Daina.
—¿Por qué me aferro a algo tan fugaz, a una realidad que no me pertenece? —renegué en voz baja, pateando las rocas, las ramas, o cualquier cosa que estuviera en el piso.
Caminando de vuelta a casa, me arrepentía del acercamiento con Jason.
Tal vez fue una muy mala decisión haber dejado que me abrazara. Una gran equivocación haber permitido que nuestras pieles tuvieran contacto y, más aún, haber sentido su calidez, su templanza y su sinceridad en cada palabra y en cada caricia.

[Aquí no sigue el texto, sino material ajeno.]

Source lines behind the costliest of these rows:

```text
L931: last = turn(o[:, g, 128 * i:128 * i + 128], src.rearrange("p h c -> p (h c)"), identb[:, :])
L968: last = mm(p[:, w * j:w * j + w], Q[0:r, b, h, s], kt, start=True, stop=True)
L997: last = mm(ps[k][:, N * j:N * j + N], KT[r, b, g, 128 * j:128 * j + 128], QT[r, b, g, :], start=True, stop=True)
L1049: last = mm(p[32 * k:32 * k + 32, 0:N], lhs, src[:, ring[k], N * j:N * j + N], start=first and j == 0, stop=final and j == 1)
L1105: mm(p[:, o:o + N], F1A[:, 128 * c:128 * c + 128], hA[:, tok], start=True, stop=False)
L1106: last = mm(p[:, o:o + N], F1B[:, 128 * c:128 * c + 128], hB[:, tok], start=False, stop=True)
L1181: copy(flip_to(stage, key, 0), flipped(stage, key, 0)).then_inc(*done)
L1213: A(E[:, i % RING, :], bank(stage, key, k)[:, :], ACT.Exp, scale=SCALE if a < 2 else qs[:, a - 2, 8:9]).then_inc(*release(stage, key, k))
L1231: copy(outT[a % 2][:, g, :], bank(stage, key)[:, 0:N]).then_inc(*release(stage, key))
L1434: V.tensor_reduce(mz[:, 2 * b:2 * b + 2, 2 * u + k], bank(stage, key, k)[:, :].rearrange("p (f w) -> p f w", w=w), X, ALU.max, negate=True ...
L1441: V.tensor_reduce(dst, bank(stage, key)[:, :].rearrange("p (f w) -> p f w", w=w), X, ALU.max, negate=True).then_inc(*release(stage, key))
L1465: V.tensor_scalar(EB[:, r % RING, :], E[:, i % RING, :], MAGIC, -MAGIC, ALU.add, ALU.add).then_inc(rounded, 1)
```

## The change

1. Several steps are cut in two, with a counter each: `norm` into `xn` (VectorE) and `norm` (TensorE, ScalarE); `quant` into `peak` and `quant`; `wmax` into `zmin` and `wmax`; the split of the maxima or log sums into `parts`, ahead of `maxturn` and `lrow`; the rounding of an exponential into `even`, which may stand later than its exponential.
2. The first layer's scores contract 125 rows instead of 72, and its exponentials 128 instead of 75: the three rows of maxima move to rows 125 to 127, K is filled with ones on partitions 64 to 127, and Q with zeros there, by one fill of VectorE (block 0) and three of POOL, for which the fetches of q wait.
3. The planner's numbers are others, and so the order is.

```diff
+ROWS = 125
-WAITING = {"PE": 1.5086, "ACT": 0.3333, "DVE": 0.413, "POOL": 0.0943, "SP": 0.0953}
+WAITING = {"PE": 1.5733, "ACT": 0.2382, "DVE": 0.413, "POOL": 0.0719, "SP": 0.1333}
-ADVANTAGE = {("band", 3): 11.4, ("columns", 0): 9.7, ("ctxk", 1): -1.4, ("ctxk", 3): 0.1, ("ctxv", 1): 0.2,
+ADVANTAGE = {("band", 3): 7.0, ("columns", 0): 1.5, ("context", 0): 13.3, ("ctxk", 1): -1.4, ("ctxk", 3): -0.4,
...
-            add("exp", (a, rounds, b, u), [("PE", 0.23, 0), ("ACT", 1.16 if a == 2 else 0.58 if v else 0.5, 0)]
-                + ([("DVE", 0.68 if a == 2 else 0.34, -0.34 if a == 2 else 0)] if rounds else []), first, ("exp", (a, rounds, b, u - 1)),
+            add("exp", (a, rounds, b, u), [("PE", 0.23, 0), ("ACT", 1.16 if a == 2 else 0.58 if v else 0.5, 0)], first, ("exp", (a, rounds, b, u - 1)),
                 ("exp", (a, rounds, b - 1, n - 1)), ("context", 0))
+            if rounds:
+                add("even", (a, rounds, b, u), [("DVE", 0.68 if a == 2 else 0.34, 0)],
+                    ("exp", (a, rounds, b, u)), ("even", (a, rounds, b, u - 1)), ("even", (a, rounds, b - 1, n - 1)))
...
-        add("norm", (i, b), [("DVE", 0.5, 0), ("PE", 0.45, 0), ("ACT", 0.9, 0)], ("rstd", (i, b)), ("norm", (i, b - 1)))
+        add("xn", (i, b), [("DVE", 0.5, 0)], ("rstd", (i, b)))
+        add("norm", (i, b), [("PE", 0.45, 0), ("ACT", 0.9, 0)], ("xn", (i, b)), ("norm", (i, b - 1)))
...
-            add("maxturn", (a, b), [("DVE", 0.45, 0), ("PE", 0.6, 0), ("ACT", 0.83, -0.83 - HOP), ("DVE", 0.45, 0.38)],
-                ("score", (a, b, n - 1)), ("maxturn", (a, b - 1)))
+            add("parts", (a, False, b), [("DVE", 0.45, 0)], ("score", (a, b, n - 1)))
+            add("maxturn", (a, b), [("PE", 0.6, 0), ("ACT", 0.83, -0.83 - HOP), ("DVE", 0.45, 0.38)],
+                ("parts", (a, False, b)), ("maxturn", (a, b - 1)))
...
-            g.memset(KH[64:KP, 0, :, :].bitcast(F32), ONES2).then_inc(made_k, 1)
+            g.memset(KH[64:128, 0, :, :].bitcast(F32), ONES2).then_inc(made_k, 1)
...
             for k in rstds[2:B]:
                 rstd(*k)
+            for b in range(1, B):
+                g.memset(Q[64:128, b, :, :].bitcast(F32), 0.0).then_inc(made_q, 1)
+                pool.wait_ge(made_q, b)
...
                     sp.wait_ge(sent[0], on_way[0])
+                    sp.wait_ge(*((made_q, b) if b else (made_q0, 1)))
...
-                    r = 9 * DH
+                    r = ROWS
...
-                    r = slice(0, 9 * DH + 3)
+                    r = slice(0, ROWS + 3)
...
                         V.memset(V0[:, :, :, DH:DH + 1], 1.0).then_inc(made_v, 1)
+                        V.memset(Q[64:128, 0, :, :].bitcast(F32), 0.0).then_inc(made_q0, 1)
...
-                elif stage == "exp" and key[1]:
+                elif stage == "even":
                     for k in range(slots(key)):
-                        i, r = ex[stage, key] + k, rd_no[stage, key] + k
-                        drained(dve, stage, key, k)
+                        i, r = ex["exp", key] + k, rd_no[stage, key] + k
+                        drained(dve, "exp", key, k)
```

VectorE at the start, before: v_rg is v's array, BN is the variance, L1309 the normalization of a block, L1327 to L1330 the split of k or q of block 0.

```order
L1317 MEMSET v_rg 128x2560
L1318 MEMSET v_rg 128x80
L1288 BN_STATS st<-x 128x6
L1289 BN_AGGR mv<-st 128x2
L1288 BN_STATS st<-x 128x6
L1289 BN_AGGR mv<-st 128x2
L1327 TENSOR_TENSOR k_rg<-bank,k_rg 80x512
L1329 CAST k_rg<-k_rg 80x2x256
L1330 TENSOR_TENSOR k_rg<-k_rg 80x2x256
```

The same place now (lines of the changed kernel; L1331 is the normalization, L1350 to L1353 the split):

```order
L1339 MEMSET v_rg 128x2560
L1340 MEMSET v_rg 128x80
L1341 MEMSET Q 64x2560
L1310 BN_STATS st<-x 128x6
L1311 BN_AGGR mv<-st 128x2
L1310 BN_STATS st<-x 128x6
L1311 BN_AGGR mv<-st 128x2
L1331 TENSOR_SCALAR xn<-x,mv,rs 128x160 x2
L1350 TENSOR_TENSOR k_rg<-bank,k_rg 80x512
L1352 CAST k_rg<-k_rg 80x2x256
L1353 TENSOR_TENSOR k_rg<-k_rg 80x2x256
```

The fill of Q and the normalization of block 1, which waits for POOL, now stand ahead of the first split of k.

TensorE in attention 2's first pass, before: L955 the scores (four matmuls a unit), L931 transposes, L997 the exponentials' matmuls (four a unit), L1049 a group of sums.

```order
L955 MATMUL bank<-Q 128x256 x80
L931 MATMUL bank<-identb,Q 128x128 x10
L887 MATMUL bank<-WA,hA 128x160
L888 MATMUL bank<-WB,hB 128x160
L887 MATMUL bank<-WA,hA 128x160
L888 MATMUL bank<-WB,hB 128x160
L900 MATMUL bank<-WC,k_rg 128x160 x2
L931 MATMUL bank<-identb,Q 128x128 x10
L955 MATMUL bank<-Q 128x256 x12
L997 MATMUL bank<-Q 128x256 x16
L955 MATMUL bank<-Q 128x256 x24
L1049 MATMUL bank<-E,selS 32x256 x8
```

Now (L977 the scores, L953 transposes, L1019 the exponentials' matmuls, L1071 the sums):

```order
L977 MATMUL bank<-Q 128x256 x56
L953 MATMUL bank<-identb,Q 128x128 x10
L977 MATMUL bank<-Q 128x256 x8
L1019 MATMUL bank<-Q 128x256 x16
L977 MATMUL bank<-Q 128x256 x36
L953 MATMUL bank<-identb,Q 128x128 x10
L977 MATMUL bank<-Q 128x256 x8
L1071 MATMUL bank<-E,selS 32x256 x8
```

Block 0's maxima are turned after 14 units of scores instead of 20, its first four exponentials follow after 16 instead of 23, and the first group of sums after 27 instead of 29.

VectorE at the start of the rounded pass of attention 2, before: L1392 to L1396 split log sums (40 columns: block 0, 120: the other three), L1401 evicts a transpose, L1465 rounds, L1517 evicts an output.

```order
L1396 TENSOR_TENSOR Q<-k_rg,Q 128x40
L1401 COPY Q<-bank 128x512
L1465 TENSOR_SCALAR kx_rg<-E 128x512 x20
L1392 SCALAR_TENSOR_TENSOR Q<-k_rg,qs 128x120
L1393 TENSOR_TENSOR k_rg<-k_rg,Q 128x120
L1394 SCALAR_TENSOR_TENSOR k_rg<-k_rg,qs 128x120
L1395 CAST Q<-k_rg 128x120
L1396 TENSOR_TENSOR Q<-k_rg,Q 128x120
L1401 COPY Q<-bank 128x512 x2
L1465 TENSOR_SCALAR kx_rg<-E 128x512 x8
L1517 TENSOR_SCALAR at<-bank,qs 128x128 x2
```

Fue abrir mi corazón a un extraño.
Mala idea. Hermoso sentimiento.
No me gusta sentir esto en mi corazón, mucho menos la sensación en mi pecho, esa que me incita a querer más de Jason. A querer más abrazos, más información de su vida e, incluso, más besos.
¿Por qué ahora tengo esta necesidad de tenerlo en mi vida?
Si bien, entiendo que en orden de poder contrarrestar las grandes batallas de nuestro días, es importante aferrarse a creer. Algunas personas creen en las energías, el tarot, los horóscopos, los ángeles o tal vez una religión. Todo para mantener la fuerza que se va consumiendo con cada decepción de la vida.
Más allá de poder creer en esas cosas, mi ilusión se ha mantenido a partir de un sentimiento más efímero, algo intangible a la vista y muy deseable en el corazón.
Mi esperanza ahora era él.
Solo esperaba, muy dentro de mí, que esta esperanza e ilusión salieran a flote en la tempestad de las circunstancias de mi vida.
Sin embargo, la historia se repetía otra vez. Era cuestión de tiempo para que algo aún más terrible llegara a mi vida, porque siempre era así.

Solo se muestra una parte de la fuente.